The first day you come up with the idea for your side hustle, you’re excited. Quietly. You’re also afraid to tell anyone. What if it’s dumb? What if it’s the dumbest dumb idea you’ve ever had? What if telling people will alert them to just how dumb you are? No, no one can know!
Days go by and turn into weeks. You start doodling logos. You start walking by empty store fronts and imagining, what if that was me? You look at books and imagine that being your photo on the cover. You think “by Cathy Davenport Lee” has a really nice ring to it.
A couple months go by and you decide to get yourself an LLC. What the hell. It feels exhilarating. It’s quickly followed by total panic. Now, you actually have to DO it. What if it’s stupid? What if everyone you respect is now going to watch you fail?
You get started in fits and spurts. You feel like you’re getting almost nothing done even though you’re spending hours on things like your website, your paperwork. Why is it all so complicated? Why is it so expensive? What is the point? Is this dumb? You flop down in your chair under the weight of these thoughts.
You finally get up the courage to tell a few people what you’re doing. Some of them are encouraging. One or two are skeptical, and your stomach drops. Have you just made the dumbest decision in the world? Is this incredibly stupid? You wonder again.
You feel terrified that nothing you do is good enough. So you decide to hire help. You get coaching, you go to classes. You work and work and work. You get a few products made. None of them feels right. None of them click.
You pour your heart into ad copy. You spend money putting it in front of people.
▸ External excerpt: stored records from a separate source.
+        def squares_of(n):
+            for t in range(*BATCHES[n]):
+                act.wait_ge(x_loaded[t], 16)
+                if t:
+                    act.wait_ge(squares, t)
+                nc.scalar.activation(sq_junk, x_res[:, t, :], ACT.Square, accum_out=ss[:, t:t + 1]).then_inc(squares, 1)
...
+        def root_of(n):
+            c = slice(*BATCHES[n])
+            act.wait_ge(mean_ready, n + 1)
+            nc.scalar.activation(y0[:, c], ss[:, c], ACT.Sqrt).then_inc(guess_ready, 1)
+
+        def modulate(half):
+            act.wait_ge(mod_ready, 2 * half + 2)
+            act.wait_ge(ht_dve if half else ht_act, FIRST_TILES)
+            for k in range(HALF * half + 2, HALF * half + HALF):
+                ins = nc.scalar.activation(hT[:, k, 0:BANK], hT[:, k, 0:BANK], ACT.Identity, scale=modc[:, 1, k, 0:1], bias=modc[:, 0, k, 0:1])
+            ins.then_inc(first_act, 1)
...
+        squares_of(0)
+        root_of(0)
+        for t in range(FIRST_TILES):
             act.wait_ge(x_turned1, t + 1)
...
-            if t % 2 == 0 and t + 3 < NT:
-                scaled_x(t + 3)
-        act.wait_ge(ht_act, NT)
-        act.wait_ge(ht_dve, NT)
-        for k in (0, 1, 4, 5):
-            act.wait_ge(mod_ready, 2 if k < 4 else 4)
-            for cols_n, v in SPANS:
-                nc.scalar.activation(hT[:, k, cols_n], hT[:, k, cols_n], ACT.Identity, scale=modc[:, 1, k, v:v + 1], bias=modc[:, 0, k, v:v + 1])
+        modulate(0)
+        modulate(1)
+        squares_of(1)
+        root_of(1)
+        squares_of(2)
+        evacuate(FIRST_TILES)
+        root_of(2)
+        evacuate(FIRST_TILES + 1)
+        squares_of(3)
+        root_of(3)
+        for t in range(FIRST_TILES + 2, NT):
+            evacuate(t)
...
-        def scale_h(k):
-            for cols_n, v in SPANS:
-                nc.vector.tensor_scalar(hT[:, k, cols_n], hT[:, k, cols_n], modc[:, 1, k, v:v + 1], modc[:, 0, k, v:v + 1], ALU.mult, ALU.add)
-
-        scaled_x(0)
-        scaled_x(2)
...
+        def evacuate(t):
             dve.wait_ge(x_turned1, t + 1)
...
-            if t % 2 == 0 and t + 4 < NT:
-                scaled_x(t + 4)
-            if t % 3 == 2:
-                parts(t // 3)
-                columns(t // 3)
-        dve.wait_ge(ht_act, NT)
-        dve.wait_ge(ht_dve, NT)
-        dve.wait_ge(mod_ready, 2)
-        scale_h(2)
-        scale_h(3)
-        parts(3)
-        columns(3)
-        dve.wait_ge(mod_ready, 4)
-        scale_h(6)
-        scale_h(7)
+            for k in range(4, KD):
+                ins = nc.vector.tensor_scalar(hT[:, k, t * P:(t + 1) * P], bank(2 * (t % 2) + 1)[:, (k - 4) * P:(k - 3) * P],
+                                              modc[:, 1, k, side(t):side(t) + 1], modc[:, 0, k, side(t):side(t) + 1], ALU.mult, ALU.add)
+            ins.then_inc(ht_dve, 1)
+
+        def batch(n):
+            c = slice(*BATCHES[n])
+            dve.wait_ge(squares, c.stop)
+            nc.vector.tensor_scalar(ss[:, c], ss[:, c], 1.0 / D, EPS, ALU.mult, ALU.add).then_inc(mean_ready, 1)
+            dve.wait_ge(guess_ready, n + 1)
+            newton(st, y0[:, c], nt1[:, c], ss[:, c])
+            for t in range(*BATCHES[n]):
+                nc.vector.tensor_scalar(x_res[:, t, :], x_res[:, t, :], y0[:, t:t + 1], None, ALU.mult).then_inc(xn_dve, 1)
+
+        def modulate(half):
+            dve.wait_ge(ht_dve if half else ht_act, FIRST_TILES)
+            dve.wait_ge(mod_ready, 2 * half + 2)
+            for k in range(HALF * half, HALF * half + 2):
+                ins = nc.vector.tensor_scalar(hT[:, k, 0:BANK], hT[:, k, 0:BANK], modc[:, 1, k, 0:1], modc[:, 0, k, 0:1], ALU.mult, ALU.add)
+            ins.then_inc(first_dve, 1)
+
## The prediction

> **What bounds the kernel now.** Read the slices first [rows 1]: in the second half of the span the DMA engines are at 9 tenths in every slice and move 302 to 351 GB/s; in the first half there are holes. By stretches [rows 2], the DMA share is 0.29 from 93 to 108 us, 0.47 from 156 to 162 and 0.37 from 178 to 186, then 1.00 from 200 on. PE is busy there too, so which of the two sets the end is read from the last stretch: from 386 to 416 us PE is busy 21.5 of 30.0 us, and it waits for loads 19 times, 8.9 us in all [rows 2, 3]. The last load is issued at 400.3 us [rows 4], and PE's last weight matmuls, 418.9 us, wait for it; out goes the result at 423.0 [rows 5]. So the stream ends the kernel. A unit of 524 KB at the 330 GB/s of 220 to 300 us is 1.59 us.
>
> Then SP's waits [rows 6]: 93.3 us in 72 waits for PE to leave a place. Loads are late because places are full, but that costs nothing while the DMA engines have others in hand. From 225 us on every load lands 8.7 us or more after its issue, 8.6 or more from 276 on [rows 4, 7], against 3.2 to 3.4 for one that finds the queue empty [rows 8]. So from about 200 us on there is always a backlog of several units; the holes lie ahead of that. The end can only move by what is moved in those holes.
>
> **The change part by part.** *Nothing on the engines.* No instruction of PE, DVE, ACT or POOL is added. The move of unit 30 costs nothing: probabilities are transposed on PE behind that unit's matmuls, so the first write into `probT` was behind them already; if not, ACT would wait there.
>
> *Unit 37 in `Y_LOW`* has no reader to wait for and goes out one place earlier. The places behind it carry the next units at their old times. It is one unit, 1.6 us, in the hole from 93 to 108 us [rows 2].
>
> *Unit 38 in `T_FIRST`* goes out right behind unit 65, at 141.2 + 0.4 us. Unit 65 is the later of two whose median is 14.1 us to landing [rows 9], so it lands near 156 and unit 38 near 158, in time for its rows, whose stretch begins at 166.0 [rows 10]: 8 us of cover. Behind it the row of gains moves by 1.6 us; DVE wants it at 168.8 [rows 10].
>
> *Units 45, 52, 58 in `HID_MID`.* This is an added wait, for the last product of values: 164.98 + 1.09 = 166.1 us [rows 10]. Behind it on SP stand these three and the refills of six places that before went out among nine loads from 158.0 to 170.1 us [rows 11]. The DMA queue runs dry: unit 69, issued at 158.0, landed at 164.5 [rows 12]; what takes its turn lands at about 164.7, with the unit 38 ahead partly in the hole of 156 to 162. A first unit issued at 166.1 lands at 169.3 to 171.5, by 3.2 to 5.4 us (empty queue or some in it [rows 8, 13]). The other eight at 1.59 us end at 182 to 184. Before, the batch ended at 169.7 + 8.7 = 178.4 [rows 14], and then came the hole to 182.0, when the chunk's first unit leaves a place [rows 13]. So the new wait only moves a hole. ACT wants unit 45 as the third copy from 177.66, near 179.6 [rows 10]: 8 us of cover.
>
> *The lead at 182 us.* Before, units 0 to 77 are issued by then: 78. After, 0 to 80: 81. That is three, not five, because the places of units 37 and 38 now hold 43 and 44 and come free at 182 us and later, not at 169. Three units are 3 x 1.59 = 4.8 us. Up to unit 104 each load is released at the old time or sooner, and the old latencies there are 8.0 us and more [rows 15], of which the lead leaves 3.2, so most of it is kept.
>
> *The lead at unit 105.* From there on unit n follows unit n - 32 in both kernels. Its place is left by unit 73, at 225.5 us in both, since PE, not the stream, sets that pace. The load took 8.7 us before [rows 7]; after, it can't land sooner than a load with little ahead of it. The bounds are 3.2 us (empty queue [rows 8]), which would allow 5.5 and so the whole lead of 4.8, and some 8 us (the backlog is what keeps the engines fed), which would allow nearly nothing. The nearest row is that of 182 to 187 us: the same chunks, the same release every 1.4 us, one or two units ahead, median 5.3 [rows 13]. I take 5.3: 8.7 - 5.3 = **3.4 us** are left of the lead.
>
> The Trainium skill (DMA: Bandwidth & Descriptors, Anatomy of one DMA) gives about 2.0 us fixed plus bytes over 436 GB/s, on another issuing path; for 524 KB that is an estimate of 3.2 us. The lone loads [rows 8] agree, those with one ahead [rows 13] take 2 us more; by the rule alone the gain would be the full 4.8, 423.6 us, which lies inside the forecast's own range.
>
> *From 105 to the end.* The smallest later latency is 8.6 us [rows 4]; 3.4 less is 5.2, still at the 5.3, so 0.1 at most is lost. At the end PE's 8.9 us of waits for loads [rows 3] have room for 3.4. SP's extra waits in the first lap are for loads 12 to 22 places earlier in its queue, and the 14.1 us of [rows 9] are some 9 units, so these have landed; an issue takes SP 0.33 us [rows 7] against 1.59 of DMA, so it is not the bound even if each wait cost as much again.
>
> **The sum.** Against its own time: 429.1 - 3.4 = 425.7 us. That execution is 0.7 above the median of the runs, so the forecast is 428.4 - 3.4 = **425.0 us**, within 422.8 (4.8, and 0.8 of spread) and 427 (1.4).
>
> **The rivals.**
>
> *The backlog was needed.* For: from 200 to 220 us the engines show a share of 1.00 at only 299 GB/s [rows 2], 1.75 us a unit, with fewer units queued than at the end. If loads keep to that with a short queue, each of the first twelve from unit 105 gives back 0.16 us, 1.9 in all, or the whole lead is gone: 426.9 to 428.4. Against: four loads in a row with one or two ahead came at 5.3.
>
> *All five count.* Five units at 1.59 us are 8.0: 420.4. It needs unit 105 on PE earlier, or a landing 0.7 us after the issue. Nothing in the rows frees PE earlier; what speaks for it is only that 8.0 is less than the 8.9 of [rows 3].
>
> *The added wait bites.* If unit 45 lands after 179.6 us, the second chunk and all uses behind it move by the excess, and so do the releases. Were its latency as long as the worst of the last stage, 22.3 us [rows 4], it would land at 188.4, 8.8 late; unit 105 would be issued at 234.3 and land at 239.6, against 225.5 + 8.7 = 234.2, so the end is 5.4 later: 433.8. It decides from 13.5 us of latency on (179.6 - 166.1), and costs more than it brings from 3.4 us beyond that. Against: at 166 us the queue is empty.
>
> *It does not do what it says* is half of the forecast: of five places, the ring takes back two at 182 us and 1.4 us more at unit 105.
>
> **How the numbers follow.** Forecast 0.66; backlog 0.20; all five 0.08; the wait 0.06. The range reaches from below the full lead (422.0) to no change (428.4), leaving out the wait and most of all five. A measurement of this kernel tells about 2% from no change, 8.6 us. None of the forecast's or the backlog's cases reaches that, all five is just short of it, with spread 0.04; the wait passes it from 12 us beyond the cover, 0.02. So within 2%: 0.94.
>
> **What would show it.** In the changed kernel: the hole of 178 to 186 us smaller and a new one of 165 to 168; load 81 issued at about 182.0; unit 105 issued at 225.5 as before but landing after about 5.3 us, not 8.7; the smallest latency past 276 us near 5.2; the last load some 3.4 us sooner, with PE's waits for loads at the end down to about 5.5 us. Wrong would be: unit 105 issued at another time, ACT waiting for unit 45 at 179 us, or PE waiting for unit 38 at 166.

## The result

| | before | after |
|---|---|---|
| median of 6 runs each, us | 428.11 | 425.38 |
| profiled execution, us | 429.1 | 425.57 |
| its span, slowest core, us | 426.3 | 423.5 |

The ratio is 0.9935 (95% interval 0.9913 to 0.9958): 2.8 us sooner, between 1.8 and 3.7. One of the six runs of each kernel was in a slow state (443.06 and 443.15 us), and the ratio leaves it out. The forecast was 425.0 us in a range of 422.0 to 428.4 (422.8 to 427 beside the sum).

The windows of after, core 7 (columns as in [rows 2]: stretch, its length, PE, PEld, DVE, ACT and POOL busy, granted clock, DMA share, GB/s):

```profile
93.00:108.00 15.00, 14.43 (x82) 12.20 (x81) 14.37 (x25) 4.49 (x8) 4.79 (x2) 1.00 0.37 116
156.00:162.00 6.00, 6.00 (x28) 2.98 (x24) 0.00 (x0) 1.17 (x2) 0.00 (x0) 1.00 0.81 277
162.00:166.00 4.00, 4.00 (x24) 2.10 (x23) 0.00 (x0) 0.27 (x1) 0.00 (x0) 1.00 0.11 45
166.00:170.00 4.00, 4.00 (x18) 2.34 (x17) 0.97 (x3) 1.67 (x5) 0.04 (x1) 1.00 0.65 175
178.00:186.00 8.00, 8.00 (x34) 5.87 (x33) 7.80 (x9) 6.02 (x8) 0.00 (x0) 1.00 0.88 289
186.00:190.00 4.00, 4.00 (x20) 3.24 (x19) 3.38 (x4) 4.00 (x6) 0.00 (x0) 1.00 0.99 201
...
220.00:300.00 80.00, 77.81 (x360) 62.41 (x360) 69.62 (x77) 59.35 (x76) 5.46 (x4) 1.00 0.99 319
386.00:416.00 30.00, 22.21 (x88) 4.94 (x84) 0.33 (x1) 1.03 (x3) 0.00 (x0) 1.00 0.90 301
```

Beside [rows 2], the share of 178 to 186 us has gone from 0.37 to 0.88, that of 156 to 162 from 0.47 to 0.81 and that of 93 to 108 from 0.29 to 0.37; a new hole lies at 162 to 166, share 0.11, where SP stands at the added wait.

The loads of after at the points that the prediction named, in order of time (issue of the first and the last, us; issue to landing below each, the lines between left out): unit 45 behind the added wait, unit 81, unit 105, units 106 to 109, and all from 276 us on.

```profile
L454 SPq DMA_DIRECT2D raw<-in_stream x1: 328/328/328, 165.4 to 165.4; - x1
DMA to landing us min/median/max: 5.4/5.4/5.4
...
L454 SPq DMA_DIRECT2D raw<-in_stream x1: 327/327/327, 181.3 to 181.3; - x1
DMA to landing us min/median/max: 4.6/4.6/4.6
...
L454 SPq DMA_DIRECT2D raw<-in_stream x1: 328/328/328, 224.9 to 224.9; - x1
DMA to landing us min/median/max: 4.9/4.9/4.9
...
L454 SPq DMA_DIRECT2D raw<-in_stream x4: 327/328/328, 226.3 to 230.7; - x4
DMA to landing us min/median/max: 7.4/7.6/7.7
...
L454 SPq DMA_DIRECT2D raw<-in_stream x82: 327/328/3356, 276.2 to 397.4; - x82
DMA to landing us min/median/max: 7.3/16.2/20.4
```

And no one buys a single, freaking, thing.
But some people sign up for your newsletter.
You decide to start a podcast too. What the hell.
You buckle down and try harder. What if this is stupid? By now, that thought is as loud as a rickety above-ground train, and comes by at random intervals when you least expect it. It’s like the J/Z.
But you keep going. A couple years in, you make some stuff just because you were trying to use up some accessories you bought for another (probably dumb) thing you’re trying to make. Wait…that looks kind of cute. You get more ideas and make more things.
You go to a market. You make some sales. Another and another one. You go back home and then get a sale from someone you’ve never met before. And then another one. It’s still not much, not nearly enough to break even, and definitely nowhere near enough to live on. You still don’t think it’s good enough. But it’s something.
You keep going.
What if this is all stupid? By now you know that question isn’t going to get answered. It’s not stupid for you. It means something. That will have to be enough. Maybe other people will believe it too, and maybe they won’t.
The goal is no longer to make people believe you know what you’re doing. The goal is to finish all the thoughts you started. The goal is to release your dreams into the world. Whether it’s worth something to someone isn’t your concern. It can’t be, because other people’s approval will never be good creative fuel. All you can do is hope that it matters to someone at some point.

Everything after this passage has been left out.